TensorFlow is an end-to-end open-source platform for machine learning. It has a comprehensive ecosystem of tools, libraries, and community resources that lets researchers push the state-of-the-art in ML and developers easily build and deploy ML-powered applications.

## What this template manages

* TensorFlow container (`tensorflow/tensorflow` image)
* Jupyter notebook server (optional)
* GPU acceleration support (with tensorflow-gpu)
* Python environment with TensorFlow libraries
* Model serving with TensorFlow Serving

## Quick start (run directly)

1. Load templates

```bash theme={null}
monk load MANIFEST
```

2. Run TensorFlow with defaults

```bash theme={null}
monk run tensorflow/tensorflow
```

3. Access Jupyter notebook (if enabled)

Navigate to `http://localhost:8888` and use the token from logs.

4. Customize configuration (recommended via inheritance)

Running directly uses the defaults defined in this template's `variables`. Secrets added with `monk secrets add` will not affect this runnable unless you inherit it and reference those secrets.

* Preferred: inherit and replace variables with `secret("...")` as shown below.
* Alternative: fork/clone and edit the `variables` in `tensorflow/tensorflow.yml`, then `monk load MANIFEST` and run.

## Configuration

Key variables you can customize in this template:

```yaml theme={null}
variables:
  tensorflow-image-tag: "latest"      # container image tag
  jupyter-enabled: "true"             # enable Jupyter notebook
  jupyter-port: "8888"                # Jupyter port
  gpu-support: "false"                # use tensorflow-gpu image
  python-version: "3.9"               # Python version
```

Data is persisted under `${monk-volume-path}/tensorflow` on the host. Custom configuration can be mounted to the container as needed.

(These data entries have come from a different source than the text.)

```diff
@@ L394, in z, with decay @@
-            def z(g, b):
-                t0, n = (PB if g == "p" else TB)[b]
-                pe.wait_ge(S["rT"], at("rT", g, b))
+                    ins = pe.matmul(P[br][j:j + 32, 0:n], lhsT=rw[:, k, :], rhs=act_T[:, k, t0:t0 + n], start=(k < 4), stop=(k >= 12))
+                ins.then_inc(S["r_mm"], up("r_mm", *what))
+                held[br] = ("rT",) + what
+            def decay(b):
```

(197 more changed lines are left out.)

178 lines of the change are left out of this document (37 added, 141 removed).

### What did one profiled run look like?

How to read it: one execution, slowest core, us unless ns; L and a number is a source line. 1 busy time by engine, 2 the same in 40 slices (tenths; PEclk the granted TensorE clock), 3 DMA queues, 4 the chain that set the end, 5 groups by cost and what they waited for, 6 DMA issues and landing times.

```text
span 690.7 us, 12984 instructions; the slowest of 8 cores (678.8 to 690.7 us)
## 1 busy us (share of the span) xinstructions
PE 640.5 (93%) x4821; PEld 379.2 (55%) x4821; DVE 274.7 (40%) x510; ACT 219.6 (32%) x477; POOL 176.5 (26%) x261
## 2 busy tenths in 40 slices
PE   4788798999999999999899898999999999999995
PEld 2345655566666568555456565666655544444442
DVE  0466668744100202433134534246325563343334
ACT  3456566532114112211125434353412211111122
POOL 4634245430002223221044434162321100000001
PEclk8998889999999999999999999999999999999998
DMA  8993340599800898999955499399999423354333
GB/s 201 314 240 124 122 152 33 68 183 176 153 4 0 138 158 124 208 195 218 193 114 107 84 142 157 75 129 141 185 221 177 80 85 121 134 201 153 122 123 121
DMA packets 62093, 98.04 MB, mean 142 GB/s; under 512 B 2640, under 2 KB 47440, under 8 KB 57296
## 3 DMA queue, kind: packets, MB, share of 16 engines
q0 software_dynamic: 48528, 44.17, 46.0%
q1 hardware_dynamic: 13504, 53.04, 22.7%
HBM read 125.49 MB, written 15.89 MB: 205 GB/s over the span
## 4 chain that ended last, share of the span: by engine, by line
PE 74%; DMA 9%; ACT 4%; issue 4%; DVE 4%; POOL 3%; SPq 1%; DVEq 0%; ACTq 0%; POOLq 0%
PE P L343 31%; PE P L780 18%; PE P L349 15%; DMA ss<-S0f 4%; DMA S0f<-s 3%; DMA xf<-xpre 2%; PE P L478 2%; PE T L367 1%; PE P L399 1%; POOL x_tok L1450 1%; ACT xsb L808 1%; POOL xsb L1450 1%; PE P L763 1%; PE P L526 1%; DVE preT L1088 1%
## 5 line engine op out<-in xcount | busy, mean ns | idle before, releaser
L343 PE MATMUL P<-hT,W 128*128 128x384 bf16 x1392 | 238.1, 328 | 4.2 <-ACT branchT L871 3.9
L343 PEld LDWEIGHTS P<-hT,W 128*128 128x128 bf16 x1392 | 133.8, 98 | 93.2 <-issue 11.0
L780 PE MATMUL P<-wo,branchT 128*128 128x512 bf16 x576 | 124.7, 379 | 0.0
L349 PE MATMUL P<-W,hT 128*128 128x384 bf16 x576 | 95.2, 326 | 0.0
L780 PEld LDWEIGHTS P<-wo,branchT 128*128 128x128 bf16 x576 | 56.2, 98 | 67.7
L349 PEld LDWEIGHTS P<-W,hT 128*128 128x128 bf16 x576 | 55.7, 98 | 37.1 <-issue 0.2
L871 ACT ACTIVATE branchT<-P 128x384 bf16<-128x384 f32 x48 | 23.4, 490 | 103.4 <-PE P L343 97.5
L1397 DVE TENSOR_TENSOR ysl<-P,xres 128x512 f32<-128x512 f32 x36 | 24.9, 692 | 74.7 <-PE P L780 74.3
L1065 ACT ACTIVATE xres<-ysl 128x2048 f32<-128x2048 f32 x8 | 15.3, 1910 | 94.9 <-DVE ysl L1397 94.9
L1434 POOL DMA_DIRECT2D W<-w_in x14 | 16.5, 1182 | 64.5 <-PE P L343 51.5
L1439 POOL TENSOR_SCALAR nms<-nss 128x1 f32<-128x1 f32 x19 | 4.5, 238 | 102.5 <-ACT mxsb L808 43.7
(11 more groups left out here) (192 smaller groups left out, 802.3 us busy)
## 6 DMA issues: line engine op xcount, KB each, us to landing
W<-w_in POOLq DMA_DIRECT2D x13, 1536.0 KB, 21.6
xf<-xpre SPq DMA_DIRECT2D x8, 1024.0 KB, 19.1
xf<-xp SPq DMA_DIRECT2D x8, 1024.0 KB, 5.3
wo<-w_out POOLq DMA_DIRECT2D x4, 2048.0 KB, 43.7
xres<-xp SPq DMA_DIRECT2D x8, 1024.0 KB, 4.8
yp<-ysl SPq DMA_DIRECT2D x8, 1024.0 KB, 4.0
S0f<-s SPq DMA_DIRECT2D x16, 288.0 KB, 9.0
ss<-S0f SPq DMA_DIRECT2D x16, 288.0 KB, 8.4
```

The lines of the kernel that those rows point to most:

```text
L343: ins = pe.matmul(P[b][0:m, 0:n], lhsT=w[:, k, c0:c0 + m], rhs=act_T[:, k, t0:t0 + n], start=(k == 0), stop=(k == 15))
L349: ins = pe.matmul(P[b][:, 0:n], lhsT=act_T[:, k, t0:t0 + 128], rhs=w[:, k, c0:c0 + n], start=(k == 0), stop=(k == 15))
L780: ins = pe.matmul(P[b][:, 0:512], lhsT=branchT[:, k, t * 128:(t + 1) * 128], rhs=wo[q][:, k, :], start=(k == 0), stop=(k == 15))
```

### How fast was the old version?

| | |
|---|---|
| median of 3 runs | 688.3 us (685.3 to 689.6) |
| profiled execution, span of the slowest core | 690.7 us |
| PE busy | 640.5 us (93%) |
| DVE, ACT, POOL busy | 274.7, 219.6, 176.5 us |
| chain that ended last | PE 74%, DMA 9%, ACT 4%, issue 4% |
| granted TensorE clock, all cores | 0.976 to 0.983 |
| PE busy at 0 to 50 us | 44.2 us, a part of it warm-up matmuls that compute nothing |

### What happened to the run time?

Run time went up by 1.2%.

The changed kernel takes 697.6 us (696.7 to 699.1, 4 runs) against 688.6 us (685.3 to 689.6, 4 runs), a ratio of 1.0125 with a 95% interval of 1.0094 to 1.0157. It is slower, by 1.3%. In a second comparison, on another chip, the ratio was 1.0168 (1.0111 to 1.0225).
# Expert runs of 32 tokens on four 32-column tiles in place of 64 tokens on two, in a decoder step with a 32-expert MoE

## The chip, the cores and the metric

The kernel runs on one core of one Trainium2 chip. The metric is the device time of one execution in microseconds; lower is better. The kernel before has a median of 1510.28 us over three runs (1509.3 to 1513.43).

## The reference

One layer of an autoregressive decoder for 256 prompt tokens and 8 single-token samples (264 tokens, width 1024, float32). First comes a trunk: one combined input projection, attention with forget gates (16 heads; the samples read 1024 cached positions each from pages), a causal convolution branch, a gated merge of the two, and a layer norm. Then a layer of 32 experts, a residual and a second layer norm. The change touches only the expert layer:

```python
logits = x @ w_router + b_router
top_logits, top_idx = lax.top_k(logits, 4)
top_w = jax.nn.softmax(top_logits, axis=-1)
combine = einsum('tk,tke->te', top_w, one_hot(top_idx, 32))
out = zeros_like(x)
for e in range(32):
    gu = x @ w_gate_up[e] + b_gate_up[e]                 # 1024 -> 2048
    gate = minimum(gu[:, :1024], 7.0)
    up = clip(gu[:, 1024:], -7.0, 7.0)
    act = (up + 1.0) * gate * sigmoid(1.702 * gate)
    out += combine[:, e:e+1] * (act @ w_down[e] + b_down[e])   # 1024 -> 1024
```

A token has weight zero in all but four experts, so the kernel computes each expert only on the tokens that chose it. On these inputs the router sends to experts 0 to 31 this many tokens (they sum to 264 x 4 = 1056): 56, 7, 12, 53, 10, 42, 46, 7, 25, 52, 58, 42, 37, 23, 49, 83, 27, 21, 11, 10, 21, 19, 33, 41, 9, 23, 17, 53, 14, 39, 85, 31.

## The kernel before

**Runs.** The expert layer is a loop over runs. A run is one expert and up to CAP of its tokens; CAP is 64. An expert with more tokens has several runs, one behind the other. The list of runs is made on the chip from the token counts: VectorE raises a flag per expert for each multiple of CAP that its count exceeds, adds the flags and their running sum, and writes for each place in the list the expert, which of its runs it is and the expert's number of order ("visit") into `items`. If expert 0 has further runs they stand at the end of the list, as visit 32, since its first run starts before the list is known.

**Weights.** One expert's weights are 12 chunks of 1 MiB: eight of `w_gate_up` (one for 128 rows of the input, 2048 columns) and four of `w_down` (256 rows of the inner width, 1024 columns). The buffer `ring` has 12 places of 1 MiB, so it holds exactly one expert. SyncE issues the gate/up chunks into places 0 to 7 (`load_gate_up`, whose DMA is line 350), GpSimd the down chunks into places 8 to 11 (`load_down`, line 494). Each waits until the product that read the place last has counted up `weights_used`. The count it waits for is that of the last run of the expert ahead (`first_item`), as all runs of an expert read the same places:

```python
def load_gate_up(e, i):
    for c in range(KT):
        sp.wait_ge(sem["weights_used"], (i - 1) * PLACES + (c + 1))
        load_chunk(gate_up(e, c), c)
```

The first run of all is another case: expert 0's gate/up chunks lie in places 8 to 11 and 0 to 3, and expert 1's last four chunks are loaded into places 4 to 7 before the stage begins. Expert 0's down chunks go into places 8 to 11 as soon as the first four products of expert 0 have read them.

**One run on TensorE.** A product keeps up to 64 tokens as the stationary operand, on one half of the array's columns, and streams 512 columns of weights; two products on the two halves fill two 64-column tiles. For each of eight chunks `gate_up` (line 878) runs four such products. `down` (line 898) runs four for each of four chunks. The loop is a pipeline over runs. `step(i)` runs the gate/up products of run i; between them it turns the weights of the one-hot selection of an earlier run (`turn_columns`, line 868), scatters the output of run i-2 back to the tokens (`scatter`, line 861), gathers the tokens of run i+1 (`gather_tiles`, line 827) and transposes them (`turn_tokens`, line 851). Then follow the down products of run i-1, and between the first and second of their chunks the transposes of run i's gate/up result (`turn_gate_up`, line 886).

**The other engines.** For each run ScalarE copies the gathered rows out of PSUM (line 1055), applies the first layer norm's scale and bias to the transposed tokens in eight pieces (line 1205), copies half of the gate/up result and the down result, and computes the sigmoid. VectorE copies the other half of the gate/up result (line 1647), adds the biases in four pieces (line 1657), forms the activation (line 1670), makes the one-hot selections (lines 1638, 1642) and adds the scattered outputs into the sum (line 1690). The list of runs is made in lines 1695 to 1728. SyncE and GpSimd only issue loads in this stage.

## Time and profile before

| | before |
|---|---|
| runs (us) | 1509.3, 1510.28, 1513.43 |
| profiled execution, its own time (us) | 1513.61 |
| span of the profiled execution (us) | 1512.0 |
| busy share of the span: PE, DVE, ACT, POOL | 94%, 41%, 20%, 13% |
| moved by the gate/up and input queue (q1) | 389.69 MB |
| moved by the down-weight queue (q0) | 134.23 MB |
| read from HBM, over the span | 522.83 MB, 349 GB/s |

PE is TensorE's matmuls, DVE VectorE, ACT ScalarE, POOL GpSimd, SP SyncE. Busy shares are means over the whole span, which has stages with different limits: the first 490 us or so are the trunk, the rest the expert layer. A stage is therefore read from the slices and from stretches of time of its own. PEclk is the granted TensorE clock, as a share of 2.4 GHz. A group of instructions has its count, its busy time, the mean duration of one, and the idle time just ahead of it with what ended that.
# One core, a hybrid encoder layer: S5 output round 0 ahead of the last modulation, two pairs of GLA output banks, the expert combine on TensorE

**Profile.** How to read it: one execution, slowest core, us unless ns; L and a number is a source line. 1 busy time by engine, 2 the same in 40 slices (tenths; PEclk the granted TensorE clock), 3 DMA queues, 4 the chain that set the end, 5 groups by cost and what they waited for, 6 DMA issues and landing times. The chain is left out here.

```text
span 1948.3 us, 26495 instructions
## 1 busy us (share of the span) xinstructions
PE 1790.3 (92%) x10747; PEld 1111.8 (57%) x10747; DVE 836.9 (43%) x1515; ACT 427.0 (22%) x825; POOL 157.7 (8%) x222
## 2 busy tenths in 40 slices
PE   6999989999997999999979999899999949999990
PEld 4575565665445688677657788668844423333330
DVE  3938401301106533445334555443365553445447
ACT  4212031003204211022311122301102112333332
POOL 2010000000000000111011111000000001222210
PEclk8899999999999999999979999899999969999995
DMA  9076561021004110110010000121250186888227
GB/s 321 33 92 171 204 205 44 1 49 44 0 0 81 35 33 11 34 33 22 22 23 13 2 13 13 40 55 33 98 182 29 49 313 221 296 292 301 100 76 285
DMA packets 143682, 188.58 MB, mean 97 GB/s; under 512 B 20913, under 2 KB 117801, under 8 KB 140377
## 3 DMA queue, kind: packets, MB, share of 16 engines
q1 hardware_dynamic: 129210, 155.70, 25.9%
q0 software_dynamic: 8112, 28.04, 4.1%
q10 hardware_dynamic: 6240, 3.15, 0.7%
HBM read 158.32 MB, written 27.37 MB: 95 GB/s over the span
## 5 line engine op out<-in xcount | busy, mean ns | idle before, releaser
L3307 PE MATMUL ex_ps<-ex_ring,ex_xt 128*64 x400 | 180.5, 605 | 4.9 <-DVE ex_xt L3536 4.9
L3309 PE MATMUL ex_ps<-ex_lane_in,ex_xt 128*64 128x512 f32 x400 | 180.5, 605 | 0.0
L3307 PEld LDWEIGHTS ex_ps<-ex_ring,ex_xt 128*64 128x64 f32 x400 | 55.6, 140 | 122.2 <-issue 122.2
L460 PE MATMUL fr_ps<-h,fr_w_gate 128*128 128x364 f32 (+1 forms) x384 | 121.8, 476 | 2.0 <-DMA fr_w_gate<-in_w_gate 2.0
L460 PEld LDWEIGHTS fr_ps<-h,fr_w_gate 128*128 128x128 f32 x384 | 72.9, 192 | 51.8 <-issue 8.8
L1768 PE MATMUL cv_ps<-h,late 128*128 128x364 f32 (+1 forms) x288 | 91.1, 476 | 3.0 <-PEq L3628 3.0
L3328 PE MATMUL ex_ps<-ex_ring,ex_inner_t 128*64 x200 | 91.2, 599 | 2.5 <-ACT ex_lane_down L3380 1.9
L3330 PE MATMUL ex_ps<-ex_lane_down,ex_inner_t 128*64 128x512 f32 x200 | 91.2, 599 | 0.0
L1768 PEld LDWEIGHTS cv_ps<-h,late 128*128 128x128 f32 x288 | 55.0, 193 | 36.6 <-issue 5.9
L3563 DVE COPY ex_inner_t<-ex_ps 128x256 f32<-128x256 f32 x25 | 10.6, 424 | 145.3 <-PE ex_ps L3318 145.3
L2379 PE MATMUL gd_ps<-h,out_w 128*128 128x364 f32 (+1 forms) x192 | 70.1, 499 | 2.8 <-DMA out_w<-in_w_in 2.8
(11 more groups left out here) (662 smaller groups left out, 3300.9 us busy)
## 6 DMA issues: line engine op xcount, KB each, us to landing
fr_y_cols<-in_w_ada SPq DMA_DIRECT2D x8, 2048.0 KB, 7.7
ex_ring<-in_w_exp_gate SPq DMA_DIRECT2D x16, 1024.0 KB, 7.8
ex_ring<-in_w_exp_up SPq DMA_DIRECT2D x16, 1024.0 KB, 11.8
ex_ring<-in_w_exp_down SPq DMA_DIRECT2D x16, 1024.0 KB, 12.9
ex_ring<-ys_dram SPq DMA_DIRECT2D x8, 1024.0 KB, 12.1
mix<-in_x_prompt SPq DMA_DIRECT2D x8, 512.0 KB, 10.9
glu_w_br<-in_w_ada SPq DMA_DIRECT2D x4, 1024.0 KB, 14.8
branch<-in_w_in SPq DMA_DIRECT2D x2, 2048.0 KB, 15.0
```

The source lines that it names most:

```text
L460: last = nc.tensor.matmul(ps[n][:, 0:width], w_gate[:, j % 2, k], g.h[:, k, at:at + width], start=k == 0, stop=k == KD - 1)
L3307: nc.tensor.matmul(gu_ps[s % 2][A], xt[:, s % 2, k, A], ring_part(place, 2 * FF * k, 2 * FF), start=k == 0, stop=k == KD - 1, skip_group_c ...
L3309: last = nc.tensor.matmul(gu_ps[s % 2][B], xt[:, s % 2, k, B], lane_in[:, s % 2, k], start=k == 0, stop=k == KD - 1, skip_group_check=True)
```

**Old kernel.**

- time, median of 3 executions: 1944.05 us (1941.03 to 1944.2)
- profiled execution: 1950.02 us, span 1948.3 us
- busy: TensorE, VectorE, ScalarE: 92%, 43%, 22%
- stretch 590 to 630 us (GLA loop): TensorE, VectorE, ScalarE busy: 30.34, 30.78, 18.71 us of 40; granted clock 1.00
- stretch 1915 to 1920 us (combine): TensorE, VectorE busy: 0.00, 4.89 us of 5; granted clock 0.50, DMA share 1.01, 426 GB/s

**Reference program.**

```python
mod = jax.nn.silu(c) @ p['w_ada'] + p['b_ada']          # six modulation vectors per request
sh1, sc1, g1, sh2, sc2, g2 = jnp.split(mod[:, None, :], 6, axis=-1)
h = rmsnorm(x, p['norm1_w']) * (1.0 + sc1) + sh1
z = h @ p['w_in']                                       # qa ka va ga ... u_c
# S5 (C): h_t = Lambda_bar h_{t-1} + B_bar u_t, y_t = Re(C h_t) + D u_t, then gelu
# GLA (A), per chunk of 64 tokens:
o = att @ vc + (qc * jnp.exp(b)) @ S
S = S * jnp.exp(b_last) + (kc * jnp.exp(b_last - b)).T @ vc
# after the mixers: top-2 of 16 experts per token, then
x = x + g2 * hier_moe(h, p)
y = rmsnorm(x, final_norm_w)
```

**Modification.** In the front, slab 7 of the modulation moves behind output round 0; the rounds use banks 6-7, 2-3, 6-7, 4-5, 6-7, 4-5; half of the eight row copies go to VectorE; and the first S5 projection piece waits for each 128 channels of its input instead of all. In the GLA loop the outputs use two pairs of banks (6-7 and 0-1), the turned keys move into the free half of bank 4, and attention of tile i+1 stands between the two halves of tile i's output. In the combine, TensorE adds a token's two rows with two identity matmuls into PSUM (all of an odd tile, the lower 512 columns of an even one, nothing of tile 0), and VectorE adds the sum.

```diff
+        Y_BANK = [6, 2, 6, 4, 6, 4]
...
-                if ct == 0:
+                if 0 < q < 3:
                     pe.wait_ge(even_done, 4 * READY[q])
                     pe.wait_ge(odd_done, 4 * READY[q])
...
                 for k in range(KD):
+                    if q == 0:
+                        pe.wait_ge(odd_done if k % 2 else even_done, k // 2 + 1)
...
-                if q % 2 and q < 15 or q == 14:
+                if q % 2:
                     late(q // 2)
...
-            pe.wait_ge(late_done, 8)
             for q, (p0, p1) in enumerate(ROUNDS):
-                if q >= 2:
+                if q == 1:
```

## Use by inheritance (recommended for ML apps)

Inherit the TensorFlow runnable in your application and declare a connection. Example:

```yaml theme={null}
namespace: myapp
ml-trainer:
  defines: runnable
  inherits: tensorflow/tensorflow
  variables:
    gpu-support: "true"
    tensorflow-image-tag: "latest-gpu"
  files:
    training-script:
      container: tensorflow
      path: /workspace/train.py
      contents: |
        import tensorflow as tf
        # Your training code here
api:
  defines: runnable
  containers:
    api:
      image: myorg/api
  connections:
    ml-service:
      runnable: ml-trainer
      service: tensorflow
  variables:
    ml-host:
      value: <- connection-hostname("ml-service")
```

Then run your app group:

```bash theme={null}
monk run myapp/api
```

## Ports and connectivity

* Service: `tensorflow` (configurable ports)
* Jupyter: TCP port `8888` (if enabled)
* TensorFlow Serving: TCP port `8501` (REST API)
* gRPC: TCP port `8500` (for serving)
* From other runnables in the same process group, use `connection-hostname("\<connection-name>")` to resolve the TensorFlow host.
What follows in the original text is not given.